This blog series (which comes from a workshop I’ve designed recently) will seek to answer some of the most pressing questions leaders have. One thing is for sure. We will have a remote/hybrid workforce from now on.

The very first thing we have to consider is the heart. Leadership is all about the heart: winning it, keeping it, and encouraging it. No heart, no leadership. Aim for the heart in all that you do; make that (not strategy) your focus and you will do well.

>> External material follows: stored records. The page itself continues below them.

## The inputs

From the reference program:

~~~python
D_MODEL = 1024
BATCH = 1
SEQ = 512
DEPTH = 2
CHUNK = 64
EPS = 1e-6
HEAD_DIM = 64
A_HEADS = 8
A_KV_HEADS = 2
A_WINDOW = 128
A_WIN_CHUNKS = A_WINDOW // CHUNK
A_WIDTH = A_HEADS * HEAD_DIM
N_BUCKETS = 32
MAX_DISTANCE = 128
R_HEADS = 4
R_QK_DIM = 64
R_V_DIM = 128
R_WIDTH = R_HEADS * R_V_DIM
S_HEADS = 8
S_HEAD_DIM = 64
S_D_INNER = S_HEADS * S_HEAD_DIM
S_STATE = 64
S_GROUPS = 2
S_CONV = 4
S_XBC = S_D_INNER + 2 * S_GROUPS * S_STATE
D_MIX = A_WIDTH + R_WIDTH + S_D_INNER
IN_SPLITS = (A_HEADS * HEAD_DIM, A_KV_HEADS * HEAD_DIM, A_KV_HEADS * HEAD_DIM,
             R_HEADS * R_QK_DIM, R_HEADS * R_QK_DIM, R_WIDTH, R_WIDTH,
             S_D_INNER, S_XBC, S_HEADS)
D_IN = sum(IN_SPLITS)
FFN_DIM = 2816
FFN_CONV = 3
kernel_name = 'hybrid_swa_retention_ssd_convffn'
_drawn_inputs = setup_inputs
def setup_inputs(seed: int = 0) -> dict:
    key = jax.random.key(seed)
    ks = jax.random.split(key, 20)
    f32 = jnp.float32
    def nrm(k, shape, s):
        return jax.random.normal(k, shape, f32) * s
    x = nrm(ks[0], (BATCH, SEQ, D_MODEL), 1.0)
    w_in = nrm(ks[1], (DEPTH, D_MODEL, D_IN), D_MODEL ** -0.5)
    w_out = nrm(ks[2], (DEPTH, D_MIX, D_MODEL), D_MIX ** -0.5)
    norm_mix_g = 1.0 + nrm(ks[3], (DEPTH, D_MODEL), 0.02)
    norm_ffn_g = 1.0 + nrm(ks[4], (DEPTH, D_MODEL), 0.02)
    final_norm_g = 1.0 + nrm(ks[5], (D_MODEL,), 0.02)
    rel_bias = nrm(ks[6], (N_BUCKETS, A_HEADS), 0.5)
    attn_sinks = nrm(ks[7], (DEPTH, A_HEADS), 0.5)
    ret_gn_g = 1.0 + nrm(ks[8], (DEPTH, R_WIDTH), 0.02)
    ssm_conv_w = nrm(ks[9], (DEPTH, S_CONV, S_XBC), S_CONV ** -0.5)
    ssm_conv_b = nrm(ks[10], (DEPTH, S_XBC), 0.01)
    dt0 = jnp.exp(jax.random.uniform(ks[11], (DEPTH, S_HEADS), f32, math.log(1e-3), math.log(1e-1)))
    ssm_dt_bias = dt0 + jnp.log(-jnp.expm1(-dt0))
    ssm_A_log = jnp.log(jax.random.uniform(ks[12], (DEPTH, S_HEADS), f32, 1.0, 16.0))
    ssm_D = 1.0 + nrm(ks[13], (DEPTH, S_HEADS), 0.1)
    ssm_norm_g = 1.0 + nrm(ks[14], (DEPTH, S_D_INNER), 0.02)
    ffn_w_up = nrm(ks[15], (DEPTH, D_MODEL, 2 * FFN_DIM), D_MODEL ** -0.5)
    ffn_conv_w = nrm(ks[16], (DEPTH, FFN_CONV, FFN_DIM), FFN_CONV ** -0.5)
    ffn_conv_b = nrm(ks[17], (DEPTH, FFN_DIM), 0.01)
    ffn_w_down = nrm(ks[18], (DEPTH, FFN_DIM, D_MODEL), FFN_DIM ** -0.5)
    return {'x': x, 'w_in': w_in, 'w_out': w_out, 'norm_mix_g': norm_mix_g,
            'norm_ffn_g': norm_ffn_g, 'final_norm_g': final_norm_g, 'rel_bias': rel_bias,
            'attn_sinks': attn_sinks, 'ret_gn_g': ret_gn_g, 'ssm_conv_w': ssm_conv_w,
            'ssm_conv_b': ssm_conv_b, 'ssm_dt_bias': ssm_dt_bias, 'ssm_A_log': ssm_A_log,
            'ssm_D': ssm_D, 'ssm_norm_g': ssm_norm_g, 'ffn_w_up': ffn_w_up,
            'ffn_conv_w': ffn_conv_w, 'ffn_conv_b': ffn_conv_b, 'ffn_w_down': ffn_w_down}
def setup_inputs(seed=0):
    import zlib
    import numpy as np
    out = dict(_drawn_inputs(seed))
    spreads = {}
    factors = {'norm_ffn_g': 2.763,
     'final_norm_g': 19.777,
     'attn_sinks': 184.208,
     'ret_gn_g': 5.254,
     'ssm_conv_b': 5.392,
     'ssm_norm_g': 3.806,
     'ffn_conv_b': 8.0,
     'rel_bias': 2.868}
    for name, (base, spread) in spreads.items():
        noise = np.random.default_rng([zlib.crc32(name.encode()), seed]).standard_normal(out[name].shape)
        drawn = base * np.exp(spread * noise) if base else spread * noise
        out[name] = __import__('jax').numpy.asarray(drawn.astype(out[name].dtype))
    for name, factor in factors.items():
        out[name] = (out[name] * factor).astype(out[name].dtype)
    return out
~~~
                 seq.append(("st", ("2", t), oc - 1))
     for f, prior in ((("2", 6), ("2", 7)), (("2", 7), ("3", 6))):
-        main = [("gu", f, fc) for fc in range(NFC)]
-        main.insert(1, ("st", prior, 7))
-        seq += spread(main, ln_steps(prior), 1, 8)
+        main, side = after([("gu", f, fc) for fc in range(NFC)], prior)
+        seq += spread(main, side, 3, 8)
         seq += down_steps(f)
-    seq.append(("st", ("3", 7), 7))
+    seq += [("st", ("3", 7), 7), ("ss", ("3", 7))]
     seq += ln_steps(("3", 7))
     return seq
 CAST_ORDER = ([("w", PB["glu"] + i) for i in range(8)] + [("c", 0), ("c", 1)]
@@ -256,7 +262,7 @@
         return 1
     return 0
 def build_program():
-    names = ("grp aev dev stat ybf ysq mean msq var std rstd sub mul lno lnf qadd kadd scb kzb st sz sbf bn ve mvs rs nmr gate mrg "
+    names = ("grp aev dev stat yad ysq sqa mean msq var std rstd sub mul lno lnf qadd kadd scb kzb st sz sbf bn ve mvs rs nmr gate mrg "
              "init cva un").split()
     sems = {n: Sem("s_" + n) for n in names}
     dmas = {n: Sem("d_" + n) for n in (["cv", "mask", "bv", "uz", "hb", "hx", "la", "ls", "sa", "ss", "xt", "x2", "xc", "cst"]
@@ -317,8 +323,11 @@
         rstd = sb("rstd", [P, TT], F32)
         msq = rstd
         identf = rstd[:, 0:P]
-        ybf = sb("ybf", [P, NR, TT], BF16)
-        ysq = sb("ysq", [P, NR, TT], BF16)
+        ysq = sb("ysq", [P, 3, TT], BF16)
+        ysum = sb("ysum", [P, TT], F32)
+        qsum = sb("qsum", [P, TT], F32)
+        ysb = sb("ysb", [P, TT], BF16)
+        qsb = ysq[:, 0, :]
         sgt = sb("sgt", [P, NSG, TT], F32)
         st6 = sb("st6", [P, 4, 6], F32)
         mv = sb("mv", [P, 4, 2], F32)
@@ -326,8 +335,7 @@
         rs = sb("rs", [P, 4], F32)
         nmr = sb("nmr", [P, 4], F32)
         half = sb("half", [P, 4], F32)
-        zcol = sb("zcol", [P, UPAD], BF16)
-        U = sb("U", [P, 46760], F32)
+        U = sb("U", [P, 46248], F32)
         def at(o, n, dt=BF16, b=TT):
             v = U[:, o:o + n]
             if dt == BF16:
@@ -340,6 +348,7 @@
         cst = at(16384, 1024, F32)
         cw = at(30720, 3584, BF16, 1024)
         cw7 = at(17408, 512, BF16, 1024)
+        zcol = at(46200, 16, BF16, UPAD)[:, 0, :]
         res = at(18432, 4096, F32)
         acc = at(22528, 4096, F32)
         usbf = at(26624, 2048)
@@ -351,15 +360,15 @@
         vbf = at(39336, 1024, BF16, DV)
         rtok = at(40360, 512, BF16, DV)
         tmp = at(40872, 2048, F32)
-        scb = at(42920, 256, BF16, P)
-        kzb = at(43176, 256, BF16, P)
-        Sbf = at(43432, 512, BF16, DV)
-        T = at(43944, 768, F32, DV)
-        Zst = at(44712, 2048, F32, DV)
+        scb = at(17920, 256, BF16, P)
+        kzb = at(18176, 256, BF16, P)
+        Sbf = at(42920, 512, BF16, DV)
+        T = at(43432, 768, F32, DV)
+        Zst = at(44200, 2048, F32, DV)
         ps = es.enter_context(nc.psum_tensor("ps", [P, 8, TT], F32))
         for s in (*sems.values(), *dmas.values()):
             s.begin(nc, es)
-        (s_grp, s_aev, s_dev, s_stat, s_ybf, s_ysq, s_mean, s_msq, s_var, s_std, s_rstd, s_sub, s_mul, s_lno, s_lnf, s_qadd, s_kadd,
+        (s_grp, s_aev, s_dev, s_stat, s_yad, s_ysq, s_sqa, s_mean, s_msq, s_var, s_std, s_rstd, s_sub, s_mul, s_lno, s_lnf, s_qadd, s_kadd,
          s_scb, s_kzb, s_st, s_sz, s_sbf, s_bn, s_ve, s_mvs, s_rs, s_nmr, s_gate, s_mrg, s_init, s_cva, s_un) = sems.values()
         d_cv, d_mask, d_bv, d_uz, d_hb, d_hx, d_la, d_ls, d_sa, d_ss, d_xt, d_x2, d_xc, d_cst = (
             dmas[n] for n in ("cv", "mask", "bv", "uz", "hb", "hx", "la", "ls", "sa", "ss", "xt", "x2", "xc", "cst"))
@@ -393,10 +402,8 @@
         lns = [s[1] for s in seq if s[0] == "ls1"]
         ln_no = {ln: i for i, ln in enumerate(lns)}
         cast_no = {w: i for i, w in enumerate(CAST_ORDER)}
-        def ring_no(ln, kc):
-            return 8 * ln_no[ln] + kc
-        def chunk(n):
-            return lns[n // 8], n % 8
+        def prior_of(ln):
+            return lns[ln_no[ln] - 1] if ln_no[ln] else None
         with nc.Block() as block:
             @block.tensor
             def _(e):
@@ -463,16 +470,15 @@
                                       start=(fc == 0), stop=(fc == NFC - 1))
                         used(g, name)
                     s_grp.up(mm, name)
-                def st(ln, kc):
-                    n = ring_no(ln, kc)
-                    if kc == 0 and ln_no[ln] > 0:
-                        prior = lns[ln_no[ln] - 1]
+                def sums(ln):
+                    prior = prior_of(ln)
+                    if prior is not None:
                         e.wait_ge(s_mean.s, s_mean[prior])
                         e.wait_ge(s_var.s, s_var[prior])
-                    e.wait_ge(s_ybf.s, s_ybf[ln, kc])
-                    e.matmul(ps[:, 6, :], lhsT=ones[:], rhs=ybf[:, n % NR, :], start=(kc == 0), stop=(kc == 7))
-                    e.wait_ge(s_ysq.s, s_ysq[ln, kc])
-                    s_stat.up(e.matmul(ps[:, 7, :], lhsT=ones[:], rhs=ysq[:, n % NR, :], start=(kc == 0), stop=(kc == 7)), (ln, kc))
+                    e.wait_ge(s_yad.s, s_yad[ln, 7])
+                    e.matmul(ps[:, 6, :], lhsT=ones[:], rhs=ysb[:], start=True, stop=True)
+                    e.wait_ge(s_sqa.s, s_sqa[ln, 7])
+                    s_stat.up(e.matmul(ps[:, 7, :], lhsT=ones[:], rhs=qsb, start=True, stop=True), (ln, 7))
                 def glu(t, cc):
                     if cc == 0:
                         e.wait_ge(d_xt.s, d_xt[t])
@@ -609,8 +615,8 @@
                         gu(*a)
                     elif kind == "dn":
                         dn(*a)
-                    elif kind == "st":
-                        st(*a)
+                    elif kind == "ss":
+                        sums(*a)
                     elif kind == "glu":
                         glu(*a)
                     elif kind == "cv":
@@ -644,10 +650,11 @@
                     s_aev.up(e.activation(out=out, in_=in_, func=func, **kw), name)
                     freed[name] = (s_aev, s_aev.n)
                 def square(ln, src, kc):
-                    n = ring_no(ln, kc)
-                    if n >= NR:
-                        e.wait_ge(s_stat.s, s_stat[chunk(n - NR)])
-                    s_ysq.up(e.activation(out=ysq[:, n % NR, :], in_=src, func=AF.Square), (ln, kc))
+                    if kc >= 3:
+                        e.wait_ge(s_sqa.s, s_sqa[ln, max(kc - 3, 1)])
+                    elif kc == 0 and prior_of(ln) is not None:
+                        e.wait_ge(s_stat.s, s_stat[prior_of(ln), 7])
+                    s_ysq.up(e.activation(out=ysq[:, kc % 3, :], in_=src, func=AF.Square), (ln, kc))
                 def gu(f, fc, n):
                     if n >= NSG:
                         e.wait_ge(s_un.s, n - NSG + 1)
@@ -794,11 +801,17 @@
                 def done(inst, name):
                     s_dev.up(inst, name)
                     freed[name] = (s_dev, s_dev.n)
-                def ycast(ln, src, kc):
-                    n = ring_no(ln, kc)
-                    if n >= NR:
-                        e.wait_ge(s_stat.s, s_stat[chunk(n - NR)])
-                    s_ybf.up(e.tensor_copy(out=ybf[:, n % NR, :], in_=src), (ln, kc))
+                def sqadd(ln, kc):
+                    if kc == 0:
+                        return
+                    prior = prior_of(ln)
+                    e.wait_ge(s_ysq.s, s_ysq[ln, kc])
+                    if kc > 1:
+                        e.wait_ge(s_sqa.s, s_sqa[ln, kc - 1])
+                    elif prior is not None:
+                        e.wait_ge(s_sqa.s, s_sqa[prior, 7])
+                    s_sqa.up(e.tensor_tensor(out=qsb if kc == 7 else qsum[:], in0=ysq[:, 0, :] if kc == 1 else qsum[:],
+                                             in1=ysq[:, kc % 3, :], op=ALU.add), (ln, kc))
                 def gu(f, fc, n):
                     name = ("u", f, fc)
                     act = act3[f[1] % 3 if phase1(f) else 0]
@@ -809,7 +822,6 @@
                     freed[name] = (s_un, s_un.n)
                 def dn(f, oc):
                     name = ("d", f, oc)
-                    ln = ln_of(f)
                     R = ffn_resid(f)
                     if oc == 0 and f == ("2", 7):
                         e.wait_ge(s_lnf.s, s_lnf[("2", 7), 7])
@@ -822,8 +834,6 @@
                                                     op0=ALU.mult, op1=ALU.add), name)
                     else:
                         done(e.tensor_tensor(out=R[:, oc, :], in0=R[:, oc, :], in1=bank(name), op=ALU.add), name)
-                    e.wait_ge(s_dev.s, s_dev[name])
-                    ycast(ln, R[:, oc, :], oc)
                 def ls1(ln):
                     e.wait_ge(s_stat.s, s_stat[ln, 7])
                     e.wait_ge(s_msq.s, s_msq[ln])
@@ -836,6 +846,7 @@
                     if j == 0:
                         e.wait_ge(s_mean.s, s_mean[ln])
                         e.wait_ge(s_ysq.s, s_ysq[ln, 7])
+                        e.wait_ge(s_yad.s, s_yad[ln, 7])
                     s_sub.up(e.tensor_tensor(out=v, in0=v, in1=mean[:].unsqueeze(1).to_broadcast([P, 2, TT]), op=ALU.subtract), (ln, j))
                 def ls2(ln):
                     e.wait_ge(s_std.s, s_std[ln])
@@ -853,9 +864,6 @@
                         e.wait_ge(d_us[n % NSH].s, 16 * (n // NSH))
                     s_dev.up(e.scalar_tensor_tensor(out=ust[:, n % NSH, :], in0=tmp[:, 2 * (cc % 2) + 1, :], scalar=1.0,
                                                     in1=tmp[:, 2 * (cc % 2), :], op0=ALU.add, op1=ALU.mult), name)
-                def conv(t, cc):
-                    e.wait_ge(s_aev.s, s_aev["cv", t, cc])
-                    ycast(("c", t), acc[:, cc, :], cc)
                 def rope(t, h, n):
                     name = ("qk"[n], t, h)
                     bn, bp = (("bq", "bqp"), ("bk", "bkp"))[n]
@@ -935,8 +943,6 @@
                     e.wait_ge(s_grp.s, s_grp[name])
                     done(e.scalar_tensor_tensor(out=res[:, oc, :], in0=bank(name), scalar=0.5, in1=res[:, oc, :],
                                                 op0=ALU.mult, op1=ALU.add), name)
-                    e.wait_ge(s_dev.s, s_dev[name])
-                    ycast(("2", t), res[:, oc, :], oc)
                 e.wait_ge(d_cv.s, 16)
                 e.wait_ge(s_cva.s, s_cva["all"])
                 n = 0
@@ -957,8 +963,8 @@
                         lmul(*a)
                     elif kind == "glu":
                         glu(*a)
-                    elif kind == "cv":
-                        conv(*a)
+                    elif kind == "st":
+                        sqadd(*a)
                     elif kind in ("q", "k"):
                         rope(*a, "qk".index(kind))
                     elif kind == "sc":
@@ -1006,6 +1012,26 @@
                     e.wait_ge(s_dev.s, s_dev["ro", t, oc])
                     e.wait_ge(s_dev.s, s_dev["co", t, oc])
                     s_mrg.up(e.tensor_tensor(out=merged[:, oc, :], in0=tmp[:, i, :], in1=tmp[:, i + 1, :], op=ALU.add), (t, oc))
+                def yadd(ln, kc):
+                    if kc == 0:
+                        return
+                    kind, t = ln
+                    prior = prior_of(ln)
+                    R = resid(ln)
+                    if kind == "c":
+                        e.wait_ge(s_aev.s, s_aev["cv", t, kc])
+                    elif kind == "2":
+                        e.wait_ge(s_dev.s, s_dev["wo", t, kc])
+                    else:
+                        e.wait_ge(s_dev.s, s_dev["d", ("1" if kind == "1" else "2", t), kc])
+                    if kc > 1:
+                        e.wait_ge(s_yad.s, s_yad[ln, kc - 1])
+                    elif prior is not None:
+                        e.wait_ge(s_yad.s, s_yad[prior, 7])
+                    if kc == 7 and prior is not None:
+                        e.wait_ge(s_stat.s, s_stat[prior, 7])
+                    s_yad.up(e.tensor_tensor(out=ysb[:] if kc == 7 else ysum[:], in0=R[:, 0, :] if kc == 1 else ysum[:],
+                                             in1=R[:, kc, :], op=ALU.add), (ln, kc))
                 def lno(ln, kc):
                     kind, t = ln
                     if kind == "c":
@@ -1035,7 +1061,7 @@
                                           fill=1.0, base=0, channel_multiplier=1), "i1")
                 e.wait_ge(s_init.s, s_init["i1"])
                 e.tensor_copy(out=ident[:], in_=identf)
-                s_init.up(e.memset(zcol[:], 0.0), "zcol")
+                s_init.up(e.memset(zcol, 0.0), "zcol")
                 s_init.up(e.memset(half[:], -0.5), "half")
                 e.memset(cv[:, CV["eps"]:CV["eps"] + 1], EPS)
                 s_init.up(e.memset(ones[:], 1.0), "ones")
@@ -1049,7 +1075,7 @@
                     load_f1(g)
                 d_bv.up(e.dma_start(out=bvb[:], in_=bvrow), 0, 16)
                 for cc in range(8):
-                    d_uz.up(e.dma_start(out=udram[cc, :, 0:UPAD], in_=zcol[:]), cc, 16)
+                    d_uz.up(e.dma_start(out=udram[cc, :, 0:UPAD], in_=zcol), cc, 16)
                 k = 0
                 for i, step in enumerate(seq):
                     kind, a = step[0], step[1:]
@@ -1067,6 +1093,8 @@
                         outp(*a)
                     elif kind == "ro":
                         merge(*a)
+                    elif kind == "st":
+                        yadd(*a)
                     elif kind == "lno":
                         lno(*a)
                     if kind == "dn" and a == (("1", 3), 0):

In their study on engagement, HR experts at Sirota have identified three aspects of strong employee engagement:

  1. Feeling they are equitably compensated for work. This doesn’t mean necessarily competitive or high compensation. It means a wage that is considered “fair.”
  2. Performing meaningful work. People want to know that their work makes a difference. It’s not just “time to make the donuts.” It’s time to make people smile with extra sprinkles.
  3. Experiencing camaraderie at work. This is not just having a friend although that is powerful. It’s feeling a part of something. It’s feeling like you belong to a family, a tribe, a team.

These findings from Sirota bring us back to the original point. All three of these factors of engagement are about the heart; they are about feeling, being inspired, being valued, being a part of something.

Leaders, take note. 90% of your efforts and attention will need to be about the hearts of your employees; 10% will be about their work.